* ASSIGNMENT: Keeping every character intact, repeat the whole listing.

--

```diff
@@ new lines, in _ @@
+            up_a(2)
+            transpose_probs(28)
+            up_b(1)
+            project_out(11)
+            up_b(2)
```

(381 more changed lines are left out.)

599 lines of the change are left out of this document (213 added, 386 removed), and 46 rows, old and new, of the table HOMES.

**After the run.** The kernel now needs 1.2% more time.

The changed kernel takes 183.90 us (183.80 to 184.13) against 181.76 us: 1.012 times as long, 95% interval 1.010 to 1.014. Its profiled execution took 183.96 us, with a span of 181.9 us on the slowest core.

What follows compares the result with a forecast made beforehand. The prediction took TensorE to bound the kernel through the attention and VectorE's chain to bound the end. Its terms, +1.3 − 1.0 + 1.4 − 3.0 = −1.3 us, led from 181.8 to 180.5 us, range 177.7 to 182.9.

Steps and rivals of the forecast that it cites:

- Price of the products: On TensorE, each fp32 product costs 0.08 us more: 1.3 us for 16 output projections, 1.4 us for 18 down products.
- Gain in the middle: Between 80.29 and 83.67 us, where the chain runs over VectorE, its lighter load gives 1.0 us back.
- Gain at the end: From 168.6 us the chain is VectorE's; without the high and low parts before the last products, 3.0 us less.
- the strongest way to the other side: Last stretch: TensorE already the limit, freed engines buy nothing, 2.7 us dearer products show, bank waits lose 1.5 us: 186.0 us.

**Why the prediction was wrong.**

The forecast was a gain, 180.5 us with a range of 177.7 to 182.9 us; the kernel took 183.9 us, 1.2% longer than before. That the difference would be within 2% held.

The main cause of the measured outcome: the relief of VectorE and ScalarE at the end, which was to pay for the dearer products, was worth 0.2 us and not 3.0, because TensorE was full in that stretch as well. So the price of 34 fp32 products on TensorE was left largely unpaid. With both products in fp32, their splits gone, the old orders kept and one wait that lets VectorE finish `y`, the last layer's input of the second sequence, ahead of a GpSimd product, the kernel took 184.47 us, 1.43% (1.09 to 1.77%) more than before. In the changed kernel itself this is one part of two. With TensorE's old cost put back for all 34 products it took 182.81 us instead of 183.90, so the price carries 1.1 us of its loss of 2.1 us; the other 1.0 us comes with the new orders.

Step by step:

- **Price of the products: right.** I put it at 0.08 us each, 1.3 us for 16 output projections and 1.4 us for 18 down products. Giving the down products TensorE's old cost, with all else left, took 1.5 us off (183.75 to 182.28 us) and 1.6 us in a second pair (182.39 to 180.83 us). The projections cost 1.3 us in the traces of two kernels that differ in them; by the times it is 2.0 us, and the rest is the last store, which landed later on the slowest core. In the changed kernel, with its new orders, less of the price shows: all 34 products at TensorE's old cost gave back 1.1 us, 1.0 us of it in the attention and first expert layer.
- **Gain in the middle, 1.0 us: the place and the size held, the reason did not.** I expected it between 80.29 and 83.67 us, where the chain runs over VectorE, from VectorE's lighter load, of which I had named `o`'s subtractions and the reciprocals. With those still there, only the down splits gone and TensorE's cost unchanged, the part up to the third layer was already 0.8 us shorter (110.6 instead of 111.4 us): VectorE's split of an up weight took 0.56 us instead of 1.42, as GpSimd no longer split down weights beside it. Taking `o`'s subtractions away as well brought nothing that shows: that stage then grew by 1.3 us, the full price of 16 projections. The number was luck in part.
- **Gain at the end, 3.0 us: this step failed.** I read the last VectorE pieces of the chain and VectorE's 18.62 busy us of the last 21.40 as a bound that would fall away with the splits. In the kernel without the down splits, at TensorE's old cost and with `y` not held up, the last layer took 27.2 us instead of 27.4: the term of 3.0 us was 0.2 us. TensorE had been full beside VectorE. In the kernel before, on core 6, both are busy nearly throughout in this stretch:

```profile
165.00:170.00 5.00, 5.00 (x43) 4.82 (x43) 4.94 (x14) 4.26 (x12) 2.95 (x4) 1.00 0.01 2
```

--

* TASK OUTPUT:
```diff
@@ new lines, in _ @@
+            up_a(2)
+            transpose_probs(28)
+            up_b(1)
+            project_out(11)
+            up_b(2)
```

(381 more changed lines are left out.)

599 lines of the change are left out of this document (213 added, 386 removed), and 46 rows, old and new, of the table HOMES.

**After the run.** The kernel now needs 1.2% more time.

The changed kernel takes 183.90 us (183.80 to 184.13) against 181.76 us: 1.012 times as long, 95% interval 1.010 to 1.014. Its profiled execution took 183.96 us, with a span of 181.9 us on the slowest core.

What follows compares the result with a forecast made beforehand. The prediction took TensorE to bound the kernel through the attention and VectorE's chain to bound the end. Its terms, +1.3 − 1.0 + 1.4 − 3.0 = −1.3 us, led from 181.8 to 180.5 us, range 177.7 to 182.9.

Steps and rivals of the forecast that it cites:

- Price of the products: On TensorE, each fp32 product costs 0.08 us more: 1.3 us for 16 output projections, 1.4 us for 18 down products.
- Gain in the middle: Between 80.29 and 83.67 us, where the chain runs over VectorE, its lighter load gives 1.0 us back.
- Gain at the end: From 168.6 us the chain is VectorE's; without the high and low parts before the last products, 3.0 us less.
- the strongest way to the other side: Last stretch: TensorE already the limit, freed engines buy nothing, 2.7 us dearer products show, bank waits lose 1.5 us: 186.0 us.

**Why the prediction was wrong.**

The forecast was a gain, 180.5 us with a range of 177.7 to 182.9 us; the kernel took 183.9 us, 1.2% longer than before. That the difference would be within 2% held.

The main cause of the measured outcome: the relief of VectorE and ScalarE at the end, which was to pay for the dearer products, was worth 0.2 us and not 3.0, because TensorE was full in that stretch as well. So the price of 34 fp32 products on TensorE was left largely unpaid. With both products in fp32, their splits gone, the old orders kept and one wait that lets VectorE finish `y`, the last layer's input of the second sequence, ahead of a GpSimd product, the kernel took 184.47 us, 1.43% (1.09 to 1.77%) more than before. In the changed kernel itself this is one part of two. With TensorE's old cost put back for all 34 products it took 182.81 us instead of 183.90, so the price carries 1.1 us of its loss of 2.1 us; the other 1.0 us comes with the new orders.

Step by step:

- **Price of the products: right.** I put it at 0.08 us each, 1.3 us for 16 output projections and 1.4 us for 18 down products. Giving the down products TensorE's old cost, with all else left, took 1.5 us off (183.75 to 182.28 us) and 1.6 us in a second pair (182.39 to 180.83 us). The projections cost 1.3 us in the traces of two kernels that differ in them; by the times it is 2.0 us, and the rest is the last store, which landed later on the slowest core. In the changed kernel, with its new orders, less of the price shows: all 34 products at TensorE's old cost gave back 1.1 us, 1.0 us of it in the attention and first expert layer.
- **Gain in the middle, 1.0 us: the place and the size held, the reason did not.** I expected it between 80.29 and 83.67 us, where the chain runs over VectorE, from VectorE's lighter load, of which I had named `o`'s subtractions and the reciprocals. With those still there, only the down splits gone and TensorE's cost unchanged, the part up to the third layer was already 0.8 us shorter (110.6 instead of 111.4 us): VectorE's split of an up weight took 0.56 us instead of 1.42, as GpSimd no longer split down weights beside it. Taking `o`'s subtractions away as well brought nothing that shows: that stage then grew by 1.3 us, the full price of 16 projections. The number was luck in part.
- **Gain at the end, 3.0 us: this step failed.** I read the last VectorE pieces of the chain and VectorE's 18.62 busy us of the last 21.40 as a bound that would fall away with the splits. In the kernel without the down splits, at TensorE's old cost and with `y` not held up, the last layer took 27.2 us instead of 27.4: the term of 3.0 us was 0.2 us. TensorE had been full beside VectorE. In the kernel before, on core 6, both are busy nearly throughout in this stretch:

```profile
165.00:170.00 5.00, 5.00 (x43) 4.82 (x43) 4.94 (x14) 4.26 (x12) 2.95 (x4) 1.00 0.01 2
```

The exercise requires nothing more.